Bitcoin begins a new week with a new record under its belt—the highest weekly close in almost three years.
What might the coming few days bring and what should traders look out for? Modern Consensus considers the elements at play in deciding Bitcoin price action this week. We also publish a markets roundup every Friday, the latest edition of which can be found here.
Analysts eye brief retracement to $11,900
The weekend produced even higher highs for Bitcoin as excitement spilled over from last week. Far from being flat, volatility was in evidence as BTC/USD climbed to highs of $13,370.
A subsequent retracement still managed to preserve $13,000 as broad support, resulting in press-time levels of roughly $13,100 on Monday.
Markets’ bullish energy was likely the result of PayPal’s adoption announcement, under which the company will support Bitcoin and three altcoins from next year. Once the news hit, Bitcoin swiftly retook $12,500 and then $13,000.
This week, optimism continues, but traders are wary of assuming that upward trajectory will perform likewise.
“Bitcoin with a 13%+ candle to close out the week. And ever since flipping the 2019 high daily close of $12,920… Bitcoin has closed above it multiple days straight as we work on the highest daily close since Jan 2018,” Josh Rager summarized late on Sunday.
“Pullbacks to be expected but exciting times ahead.”
Fellow trader Michaël van de Poppe held a similar view with regard to lower levels characterizing Bitcoin for the short term.
“This momentum might continue towards $13,500 before a short term top is in. Very good structure in the markets regardless,” he tweeted on Saturday.
A later tweet added that a retest of the previously weekly chart resistance at $11,900 was possible prior to a return to growth. The top then, Van de Poppe reiterated, lies closer to $17,000.
Weekly close upends 3-year resistance
Bitcoin nonetheless succeeded in recording its best weekly close since January 2018, firmly beating $11,900, a level which had previously ended every bull run prior to longer timeframe closes.
The significance of the event was not lost on market participants, even as Bitcoin’s technical fundamentals began to trend downwards.
“This weekly close is more important than you think,” Teddy Cleps of blockchain education resource YellowBlock summarized.
Indeed, despite the risk of a correction in the short term, attention moved decidedly away from technical activity after the PayPal news. As some celebrated what has been a ten-year battle to make PayPal recognize Bitcoin, others believed it was just the first in a domino-effect style chain of adoption moves.
Among them is David Marcus, the co-founder of Facebook’s digital currency program, Libra. Libra originally had the support of PayPal, but the company then withdrew, only to embrace Bitcoin instead a year later. Despite this, Marcus is firmly optimistic when it comes to the future.
“Exciting to see more mainstream financial services players getting on the crypto bandwagon,” he tweeted.
“Many banks now pursuing #BTC and stablecoins support after this week’s announcement by @PayPal. We’re turning a corner.”

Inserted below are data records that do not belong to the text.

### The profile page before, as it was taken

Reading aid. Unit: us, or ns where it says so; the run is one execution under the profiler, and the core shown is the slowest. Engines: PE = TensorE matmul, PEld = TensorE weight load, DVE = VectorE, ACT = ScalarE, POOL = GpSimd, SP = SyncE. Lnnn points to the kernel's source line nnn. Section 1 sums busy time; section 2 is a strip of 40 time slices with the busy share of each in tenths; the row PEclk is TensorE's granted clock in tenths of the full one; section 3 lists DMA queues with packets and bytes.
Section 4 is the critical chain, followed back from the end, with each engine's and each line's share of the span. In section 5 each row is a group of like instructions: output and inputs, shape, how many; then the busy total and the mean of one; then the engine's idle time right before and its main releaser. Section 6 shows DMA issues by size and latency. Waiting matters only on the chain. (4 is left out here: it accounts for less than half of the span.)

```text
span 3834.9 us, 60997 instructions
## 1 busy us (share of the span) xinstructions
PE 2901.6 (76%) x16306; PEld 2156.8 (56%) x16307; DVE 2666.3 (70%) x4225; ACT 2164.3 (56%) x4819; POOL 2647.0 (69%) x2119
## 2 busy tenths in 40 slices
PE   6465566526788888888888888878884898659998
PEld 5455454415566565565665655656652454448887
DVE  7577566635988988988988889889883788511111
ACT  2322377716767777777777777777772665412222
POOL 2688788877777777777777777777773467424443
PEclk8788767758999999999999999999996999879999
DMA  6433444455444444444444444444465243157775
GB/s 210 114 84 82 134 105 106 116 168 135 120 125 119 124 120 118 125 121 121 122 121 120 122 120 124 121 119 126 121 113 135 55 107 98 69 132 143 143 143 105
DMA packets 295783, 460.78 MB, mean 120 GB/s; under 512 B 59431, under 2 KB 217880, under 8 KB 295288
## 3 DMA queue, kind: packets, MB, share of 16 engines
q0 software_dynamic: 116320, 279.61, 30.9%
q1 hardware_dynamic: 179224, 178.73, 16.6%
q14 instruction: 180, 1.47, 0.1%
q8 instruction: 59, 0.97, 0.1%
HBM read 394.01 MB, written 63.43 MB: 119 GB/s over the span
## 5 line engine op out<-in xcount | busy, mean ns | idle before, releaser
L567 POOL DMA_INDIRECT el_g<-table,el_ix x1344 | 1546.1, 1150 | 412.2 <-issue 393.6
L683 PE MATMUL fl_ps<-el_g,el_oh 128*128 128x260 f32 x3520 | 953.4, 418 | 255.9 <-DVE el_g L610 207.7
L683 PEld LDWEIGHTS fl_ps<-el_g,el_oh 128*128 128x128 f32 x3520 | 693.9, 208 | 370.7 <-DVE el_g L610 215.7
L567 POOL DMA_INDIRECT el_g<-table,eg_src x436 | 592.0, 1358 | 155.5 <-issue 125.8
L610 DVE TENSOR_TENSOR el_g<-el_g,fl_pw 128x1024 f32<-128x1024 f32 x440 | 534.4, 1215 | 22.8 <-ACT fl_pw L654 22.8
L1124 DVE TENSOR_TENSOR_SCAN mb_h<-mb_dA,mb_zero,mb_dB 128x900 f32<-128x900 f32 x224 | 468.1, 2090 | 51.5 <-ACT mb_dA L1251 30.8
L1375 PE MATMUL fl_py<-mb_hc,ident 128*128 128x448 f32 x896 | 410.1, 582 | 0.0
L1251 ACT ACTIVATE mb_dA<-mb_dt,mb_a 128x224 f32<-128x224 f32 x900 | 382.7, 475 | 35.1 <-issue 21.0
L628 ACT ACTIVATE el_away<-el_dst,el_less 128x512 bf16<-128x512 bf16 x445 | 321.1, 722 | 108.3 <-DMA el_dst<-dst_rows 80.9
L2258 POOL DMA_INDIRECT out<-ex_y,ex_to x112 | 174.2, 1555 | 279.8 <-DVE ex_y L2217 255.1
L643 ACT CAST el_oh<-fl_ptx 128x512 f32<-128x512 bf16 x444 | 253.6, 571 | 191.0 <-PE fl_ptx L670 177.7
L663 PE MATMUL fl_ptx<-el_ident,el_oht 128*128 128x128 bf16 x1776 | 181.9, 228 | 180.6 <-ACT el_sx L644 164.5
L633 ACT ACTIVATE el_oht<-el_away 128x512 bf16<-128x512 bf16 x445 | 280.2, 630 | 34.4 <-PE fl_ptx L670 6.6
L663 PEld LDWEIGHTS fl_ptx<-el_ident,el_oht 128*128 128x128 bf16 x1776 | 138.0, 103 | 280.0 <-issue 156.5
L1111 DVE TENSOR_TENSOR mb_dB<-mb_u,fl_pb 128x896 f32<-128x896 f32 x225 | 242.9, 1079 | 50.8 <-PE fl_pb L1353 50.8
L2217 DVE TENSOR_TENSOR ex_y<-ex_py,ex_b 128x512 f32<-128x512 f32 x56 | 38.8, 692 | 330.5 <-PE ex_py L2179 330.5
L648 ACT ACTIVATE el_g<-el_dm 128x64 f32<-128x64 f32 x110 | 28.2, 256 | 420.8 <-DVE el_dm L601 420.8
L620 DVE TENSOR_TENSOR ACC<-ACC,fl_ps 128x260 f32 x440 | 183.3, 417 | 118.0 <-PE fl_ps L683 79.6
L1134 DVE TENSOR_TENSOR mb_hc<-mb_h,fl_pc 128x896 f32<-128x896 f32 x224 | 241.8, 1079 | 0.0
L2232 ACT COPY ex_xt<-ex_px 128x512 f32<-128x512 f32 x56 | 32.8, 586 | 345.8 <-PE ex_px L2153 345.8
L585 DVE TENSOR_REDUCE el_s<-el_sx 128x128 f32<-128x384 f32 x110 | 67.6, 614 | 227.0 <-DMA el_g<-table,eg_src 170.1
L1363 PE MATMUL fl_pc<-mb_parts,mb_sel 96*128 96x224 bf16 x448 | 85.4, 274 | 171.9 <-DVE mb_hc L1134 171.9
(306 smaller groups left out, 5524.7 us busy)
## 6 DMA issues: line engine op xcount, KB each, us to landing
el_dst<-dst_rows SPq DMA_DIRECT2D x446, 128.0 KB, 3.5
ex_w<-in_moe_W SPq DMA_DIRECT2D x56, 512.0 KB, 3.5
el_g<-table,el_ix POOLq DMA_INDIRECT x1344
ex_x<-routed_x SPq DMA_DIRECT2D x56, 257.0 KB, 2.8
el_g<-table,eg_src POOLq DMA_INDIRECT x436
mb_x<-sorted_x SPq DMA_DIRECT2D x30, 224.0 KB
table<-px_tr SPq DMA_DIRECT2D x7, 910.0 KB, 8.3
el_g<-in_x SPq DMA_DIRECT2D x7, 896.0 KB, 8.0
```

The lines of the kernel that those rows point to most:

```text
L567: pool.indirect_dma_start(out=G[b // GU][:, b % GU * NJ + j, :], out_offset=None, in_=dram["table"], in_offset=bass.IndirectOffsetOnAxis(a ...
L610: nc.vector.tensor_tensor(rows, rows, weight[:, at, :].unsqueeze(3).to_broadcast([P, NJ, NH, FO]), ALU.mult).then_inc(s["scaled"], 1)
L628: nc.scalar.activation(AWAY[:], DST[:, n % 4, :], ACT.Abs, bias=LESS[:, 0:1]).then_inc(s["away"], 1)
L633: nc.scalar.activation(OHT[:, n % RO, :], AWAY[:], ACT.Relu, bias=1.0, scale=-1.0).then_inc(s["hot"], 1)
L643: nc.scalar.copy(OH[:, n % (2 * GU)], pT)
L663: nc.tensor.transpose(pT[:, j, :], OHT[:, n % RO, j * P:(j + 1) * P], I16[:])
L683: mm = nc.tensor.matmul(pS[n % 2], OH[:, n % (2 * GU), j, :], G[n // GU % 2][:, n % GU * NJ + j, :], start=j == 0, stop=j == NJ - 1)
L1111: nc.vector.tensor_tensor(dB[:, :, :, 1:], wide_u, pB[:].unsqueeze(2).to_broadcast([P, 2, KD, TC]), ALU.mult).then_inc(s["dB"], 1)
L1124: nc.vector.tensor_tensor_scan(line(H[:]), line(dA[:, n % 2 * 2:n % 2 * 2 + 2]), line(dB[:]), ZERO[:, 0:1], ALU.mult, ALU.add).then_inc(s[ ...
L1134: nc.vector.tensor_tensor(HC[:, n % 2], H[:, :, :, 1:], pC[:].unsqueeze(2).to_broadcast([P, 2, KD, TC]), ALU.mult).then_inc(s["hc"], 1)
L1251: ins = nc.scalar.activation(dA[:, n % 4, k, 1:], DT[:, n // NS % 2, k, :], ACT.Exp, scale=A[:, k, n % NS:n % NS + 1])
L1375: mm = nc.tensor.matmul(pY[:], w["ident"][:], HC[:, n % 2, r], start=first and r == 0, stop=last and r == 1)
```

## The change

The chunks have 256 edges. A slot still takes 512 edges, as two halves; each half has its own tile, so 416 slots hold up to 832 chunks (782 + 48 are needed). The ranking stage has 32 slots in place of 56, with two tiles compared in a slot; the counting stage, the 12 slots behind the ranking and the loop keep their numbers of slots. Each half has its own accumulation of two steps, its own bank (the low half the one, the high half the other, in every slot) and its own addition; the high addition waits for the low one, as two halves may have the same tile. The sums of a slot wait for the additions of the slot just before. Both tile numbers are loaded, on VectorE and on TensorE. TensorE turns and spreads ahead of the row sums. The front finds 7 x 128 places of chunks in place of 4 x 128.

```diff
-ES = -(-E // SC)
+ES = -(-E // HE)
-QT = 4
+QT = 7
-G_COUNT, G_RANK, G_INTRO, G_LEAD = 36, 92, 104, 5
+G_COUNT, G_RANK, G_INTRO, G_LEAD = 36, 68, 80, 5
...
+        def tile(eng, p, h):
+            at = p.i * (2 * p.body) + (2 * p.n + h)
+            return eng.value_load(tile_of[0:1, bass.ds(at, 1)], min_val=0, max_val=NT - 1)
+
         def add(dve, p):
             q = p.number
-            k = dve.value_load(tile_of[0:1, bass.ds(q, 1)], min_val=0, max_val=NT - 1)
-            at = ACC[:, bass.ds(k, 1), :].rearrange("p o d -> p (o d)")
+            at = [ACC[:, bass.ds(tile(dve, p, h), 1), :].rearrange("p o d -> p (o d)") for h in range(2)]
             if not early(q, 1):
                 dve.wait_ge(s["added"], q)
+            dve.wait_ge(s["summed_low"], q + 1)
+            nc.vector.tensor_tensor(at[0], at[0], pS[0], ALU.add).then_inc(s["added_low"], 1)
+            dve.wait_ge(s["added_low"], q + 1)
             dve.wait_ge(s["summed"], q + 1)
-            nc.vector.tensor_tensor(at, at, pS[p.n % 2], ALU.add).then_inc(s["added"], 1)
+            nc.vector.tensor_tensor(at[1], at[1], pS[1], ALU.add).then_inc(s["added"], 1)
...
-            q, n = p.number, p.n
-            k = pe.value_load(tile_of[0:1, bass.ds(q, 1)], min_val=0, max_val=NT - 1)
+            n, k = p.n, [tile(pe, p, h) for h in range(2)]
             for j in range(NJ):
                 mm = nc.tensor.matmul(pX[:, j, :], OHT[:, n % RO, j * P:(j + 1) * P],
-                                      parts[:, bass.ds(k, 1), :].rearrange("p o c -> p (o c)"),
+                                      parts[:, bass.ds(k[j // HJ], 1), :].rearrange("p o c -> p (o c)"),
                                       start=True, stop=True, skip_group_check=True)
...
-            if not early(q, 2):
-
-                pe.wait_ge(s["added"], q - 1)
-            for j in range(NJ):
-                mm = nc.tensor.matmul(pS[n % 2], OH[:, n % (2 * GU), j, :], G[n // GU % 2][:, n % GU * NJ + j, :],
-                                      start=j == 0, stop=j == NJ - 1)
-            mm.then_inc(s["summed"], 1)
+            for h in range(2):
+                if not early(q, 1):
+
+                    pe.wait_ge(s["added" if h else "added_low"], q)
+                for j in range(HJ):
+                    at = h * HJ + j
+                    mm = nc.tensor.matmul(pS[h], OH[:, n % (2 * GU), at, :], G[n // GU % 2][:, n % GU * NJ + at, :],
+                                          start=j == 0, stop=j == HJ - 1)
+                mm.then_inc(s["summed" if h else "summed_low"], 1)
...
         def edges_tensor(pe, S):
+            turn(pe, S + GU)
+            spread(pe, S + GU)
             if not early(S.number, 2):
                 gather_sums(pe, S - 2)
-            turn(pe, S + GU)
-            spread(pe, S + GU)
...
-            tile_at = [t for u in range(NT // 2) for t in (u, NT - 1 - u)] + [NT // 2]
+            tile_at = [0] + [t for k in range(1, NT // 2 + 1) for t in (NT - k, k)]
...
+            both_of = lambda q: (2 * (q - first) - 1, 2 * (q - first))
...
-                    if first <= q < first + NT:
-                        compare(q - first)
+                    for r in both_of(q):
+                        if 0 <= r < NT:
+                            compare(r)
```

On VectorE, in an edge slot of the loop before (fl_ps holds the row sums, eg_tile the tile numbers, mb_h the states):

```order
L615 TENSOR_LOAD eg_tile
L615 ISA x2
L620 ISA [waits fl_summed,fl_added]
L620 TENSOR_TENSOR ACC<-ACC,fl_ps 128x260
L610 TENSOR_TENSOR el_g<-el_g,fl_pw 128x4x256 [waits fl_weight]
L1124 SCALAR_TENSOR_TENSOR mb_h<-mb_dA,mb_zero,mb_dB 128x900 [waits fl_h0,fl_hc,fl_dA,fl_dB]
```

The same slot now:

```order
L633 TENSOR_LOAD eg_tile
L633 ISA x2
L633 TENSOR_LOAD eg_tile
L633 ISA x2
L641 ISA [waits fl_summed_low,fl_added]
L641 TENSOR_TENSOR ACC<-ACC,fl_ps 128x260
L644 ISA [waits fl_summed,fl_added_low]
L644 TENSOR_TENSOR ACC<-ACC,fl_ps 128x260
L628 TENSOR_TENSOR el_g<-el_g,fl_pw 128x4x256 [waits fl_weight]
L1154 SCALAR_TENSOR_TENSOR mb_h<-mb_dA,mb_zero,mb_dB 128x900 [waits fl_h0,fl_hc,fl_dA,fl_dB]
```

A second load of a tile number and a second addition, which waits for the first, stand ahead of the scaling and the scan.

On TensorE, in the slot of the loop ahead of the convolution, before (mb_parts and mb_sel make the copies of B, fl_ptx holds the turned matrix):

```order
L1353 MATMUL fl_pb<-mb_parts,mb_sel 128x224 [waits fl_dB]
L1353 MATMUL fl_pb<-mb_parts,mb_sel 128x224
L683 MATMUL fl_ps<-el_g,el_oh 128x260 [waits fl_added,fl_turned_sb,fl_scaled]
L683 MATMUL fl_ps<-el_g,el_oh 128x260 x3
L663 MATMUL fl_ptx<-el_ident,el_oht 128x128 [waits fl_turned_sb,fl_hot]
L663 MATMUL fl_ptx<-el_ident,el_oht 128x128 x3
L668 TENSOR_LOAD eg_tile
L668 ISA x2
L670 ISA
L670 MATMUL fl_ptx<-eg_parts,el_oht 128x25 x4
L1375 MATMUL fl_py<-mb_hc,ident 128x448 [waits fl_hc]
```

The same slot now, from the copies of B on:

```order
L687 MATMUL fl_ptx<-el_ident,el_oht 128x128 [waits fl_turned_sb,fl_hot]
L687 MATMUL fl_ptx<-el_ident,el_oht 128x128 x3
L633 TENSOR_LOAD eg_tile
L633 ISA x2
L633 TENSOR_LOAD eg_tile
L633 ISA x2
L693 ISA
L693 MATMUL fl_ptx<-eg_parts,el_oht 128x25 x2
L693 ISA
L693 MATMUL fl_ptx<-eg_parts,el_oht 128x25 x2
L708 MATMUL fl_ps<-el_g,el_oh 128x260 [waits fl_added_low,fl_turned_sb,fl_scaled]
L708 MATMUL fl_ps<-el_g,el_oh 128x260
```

Macro investor Dan Tapeiro agreed.
“…Paypal announcement “cover” for other traditional players to get involved,” he tweeted on Friday.
Tapeiro’s motivation was a note to clients from U.S. bank JPMorgan Chase, which he called the “most bullish commentary” the institution has ever produced on Bitcoin.
“Even a modest crowding out of gold as an ‘alternative’ currency in the longer term would imply doubling or tripling of the Bitcoin price from here,” a scan of the note uploaded by Tapeiro reads.
Rumors already abound that more financial institutions are preparing to open up to Bitcoin, following corporate buy-ins which are yet to leave the headlines months after being announced. The expectation is that price action will continue to be sensitive to such adoption moves.
Coronavirus and negative interest rates hurt savers
The alternatives look bleak as Bitcoin booms but macro assets take a turn for the worse this week. Concerns about the spread of coronavirus, the lack of a stimulus deal in the U.S. and next week’s elections are piling pressure on shaky markets.
In Europe, the European central bank is tipped to discuss broadening its own stimulus package this week, in line with the central banks of Japan and Canada.
At the same time, more than 200 German regional banks have begun charging negative interest rates to clients, which vary according to the amount of capital they hold. Banking clients thus now pay to save.
“If you look at it historically, people with savings accounts never had any kind of interesting performance,” Gerhard Michel, a financial coach based in the city of Dusseldorf, told the Associated Press before the pandemic hit.
“The inflation rate ruins any returns on the government bond market or the savings market – and it has always been that way historically. What shocks people now is that people must say the word zero, or even negative, interest.”